Problem statement – Line by line, output the data that follows exactly as written.

Input records –
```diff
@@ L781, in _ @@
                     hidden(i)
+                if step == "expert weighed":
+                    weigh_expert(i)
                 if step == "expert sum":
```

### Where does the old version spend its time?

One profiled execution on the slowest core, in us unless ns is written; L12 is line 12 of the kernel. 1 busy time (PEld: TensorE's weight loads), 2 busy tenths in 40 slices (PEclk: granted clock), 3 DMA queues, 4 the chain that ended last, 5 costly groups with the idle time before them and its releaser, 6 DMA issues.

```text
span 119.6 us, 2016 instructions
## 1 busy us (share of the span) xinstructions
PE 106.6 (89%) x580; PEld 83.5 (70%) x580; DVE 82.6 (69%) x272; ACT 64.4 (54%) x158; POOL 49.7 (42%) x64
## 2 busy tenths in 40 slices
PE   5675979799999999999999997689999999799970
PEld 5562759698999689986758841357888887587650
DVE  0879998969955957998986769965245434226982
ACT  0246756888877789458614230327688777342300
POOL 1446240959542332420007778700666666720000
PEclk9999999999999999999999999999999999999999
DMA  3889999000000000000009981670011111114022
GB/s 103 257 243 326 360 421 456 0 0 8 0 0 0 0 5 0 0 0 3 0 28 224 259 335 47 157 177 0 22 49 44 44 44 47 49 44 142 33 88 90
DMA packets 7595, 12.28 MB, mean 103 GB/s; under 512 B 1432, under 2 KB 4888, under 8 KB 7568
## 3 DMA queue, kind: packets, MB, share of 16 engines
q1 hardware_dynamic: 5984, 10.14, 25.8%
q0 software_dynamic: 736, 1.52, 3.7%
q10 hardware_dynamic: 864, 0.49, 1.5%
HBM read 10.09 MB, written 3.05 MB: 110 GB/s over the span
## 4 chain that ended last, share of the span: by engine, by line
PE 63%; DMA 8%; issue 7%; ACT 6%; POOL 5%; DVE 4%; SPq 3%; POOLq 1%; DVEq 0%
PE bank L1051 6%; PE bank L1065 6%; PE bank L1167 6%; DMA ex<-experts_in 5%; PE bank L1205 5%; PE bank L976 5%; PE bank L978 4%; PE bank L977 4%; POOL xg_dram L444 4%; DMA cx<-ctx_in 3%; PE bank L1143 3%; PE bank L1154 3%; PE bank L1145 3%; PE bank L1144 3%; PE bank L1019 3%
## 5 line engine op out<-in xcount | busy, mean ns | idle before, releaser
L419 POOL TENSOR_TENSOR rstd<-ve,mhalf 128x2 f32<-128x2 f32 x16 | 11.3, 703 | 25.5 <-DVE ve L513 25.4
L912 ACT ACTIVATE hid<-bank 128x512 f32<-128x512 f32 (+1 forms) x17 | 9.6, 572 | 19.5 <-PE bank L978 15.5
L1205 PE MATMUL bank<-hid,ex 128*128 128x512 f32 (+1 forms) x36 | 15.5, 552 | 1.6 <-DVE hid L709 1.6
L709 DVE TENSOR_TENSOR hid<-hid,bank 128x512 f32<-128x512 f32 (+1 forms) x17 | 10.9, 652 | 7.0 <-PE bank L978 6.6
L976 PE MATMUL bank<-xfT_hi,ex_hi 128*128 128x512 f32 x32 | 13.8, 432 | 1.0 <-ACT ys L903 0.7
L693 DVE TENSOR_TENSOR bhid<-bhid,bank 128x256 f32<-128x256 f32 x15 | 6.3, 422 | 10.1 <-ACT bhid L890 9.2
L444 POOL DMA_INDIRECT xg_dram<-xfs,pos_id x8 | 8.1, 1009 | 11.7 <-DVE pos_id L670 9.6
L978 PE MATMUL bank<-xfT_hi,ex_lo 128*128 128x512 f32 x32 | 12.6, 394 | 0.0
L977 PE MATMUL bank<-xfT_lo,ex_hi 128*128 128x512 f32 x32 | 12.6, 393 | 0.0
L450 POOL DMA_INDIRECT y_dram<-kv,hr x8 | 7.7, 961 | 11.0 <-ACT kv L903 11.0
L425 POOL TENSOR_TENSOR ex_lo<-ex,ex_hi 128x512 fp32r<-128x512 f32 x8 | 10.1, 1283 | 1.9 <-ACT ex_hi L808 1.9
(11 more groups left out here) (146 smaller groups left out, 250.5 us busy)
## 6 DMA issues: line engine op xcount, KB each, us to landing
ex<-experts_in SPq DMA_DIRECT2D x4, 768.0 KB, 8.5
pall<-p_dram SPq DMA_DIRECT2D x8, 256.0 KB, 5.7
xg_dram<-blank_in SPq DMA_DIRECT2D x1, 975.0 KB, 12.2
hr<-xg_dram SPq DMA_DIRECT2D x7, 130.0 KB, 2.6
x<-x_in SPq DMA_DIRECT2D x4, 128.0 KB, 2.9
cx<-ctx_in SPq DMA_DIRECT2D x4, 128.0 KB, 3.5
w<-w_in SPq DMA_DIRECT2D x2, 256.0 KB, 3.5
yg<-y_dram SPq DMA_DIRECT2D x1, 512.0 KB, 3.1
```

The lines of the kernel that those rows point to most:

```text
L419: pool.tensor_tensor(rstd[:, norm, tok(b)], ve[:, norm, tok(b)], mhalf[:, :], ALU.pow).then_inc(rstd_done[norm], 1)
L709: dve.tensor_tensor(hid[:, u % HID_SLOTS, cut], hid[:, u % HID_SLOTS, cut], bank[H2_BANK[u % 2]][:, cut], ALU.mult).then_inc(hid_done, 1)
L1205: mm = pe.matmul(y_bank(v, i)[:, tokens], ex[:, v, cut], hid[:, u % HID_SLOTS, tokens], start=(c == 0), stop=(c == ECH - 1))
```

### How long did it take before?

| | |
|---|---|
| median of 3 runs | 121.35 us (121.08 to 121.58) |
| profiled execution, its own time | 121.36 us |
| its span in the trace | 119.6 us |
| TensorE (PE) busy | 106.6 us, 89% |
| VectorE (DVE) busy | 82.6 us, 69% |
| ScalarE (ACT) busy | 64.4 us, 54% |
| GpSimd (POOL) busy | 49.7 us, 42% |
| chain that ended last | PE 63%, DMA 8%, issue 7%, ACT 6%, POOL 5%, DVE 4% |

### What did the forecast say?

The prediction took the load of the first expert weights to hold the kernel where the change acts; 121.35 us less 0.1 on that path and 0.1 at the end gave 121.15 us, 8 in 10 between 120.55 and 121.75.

Exercise solution –
```diff
@@ L781, in _ @@
                     hidden(i)
+                if step == "expert weighed":
+                    weigh_expert(i)
                 if step == "expert sum":
```

### Where does the old version spend its time?

One profiled execution on the slowest core, in us unless ns is written; L12 is line 12 of the kernel. 1 busy time (PEld: TensorE's weight loads), 2 busy tenths in 40 slices (PEclk: granted clock), 3 DMA queues, 4 the chain that ended last, 5 costly groups with the idle time before them and its releaser, 6 DMA issues.

```text
span 119.6 us, 2016 instructions
## 1 busy us (share of the span) xinstructions
PE 106.6 (89%) x580; PEld 83.5 (70%) x580; DVE 82.6 (69%) x272; ACT 64.4 (54%) x158; POOL 49.7 (42%) x64
## 2 busy tenths in 40 slices
PE   5675979799999999999999997689999999799970
PEld 5562759698999689986758841357888887587650
DVE  0879998969955957998986769965245434226982
ACT  0246756888877789458614230327688777342300
POOL 1446240959542332420007778700666666720000
PEclk9999999999999999999999999999999999999999
DMA  3889999000000000000009981670011111114022
GB/s 103 257 243 326 360 421 456 0 0 8 0 0 0 0 5 0 0 0 3 0 28 224 259 335 47 157 177 0 22 49 44 44 44 47 49 44 142 33 88 90
DMA packets 7595, 12.28 MB, mean 103 GB/s; under 512 B 1432, under 2 KB 4888, under 8 KB 7568
## 3 DMA queue, kind: packets, MB, share of 16 engines
q1 hardware_dynamic: 5984, 10.14, 25.8%
q0 software_dynamic: 736, 1.52, 3.7%
q10 hardware_dynamic: 864, 0.49, 1.5%
HBM read 10.09 MB, written 3.05 MB: 110 GB/s over the span
## 4 chain that ended last, share of the span: by engine, by line
PE 63%; DMA 8%; issue 7%; ACT 6%; POOL 5%; DVE 4%; SPq 3%; POOLq 1%; DVEq 0%
PE bank L1051 6%; PE bank L1065 6%; PE bank L1167 6%; DMA ex<-experts_in 5%; PE bank L1205 5%; PE bank L976 5%; PE bank L978 4%; PE bank L977 4%; POOL xg_dram L444 4%; DMA cx<-ctx_in 3%; PE bank L1143 3%; PE bank L1154 3%; PE bank L1145 3%; PE bank L1144 3%; PE bank L1019 3%
## 5 line engine op out<-in xcount | busy, mean ns | idle before, releaser
L419 POOL TENSOR_TENSOR rstd<-ve,mhalf 128x2 f32<-128x2 f32 x16 | 11.3, 703 | 25.5 <-DVE ve L513 25.4
L912 ACT ACTIVATE hid<-bank 128x512 f32<-128x512 f32 (+1 forms) x17 | 9.6, 572 | 19.5 <-PE bank L978 15.5
L1205 PE MATMUL bank<-hid,ex 128*128 128x512 f32 (+1 forms) x36 | 15.5, 552 | 1.6 <-DVE hid L709 1.6
L709 DVE TENSOR_TENSOR hid<-hid,bank 128x512 f32<-128x512 f32 (+1 forms) x17 | 10.9, 652 | 7.0 <-PE bank L978 6.6
L976 PE MATMUL bank<-xfT_hi,ex_hi 128*128 128x512 f32 x32 | 13.8, 432 | 1.0 <-ACT ys L903 0.7
L693 DVE TENSOR_TENSOR bhid<-bhid,bank 128x256 f32<-128x256 f32 x15 | 6.3, 422 | 10.1 <-ACT bhid L890 9.2
L444 POOL DMA_INDIRECT xg_dram<-xfs,pos_id x8 | 8.1, 1009 | 11.7 <-DVE pos_id L670 9.6
L978 PE MATMUL bank<-xfT_hi,ex_lo 128*128 128x512 f32 x32 | 12.6, 394 | 0.0
L977 PE MATMUL bank<-xfT_lo,ex_hi 128*128 128x512 f32 x32 | 12.6, 393 | 0.0
L450 POOL DMA_INDIRECT y_dram<-kv,hr x8 | 7.7, 961 | 11.0 <-ACT kv L903 11.0
L425 POOL TENSOR_TENSOR ex_lo<-ex,ex_hi 128x512 fp32r<-128x512 f32 x8 | 10.1, 1283 | 1.9 <-ACT ex_hi L808 1.9
(11 more groups left out here) (146 smaller groups left out, 250.5 us busy)
## 6 DMA issues: line engine op xcount, KB each, us to landing
ex<-experts_in SPq DMA_DIRECT2D x4, 768.0 KB, 8.5
pall<-p_dram SPq DMA_DIRECT2D x8, 256.0 KB, 5.7
xg_dram<-blank_in SPq DMA_DIRECT2D x1, 975.0 KB, 12.2
hr<-xg_dram SPq DMA_DIRECT2D x7, 130.0 KB, 2.6
x<-x_in SPq DMA_DIRECT2D x4, 128.0 KB, 2.9
cx<-ctx_in SPq DMA_DIRECT2D x4, 128.0 KB, 3.5
w<-w_in SPq DMA_DIRECT2D x2, 256.0 KB, 3.5
yg<-y_dram SPq DMA_DIRECT2D x1, 512.0 KB, 3.1
```

The lines of the kernel that those rows point to most:

```text
L419: pool.tensor_tensor(rstd[:, norm, tok(b)], ve[:, norm, tok(b)], mhalf[:, :], ALU.pow).then_inc(rstd_done[norm], 1)
L709: dve.tensor_tensor(hid[:, u % HID_SLOTS, cut], hid[:, u % HID_SLOTS, cut], bank[H2_BANK[u % 2]][:, cut], ALU.mult).then_inc(hid_done, 1)
L1205: mm = pe.matmul(y_bank(v, i)[:, tokens], ex[:, v, cut], hid[:, u % HID_SLOTS, tokens], start=(c == 0), stop=(c == ECH - 1))
```

### How long did it take before?

| | |
|---|---|
| median of 3 runs | 121.35 us (121.08 to 121.58) |
| profiled execution, its own time | 121.36 us |
| its span in the trace | 119.6 us |
| TensorE (PE) busy | 106.6 us, 89% |
| VectorE (DVE) busy | 82.6 us, 69% |
| ScalarE (ACT) busy | 64.4 us, 54% |
| GpSimd (POOL) busy | 49.7 us, 42% |
| chain that ended last | PE 63%, DMA 8%, issue 7%, ACT 6%, POOL 5%, DVE 4% |

### What did the forecast say?

The prediction took the load of the first expert weights to hold the kernel where the change acts; 121.35 us less 0.1 on that path and 0.1 at the end gave 121.15 us, 8 in 10 between 120.55 and 121.75.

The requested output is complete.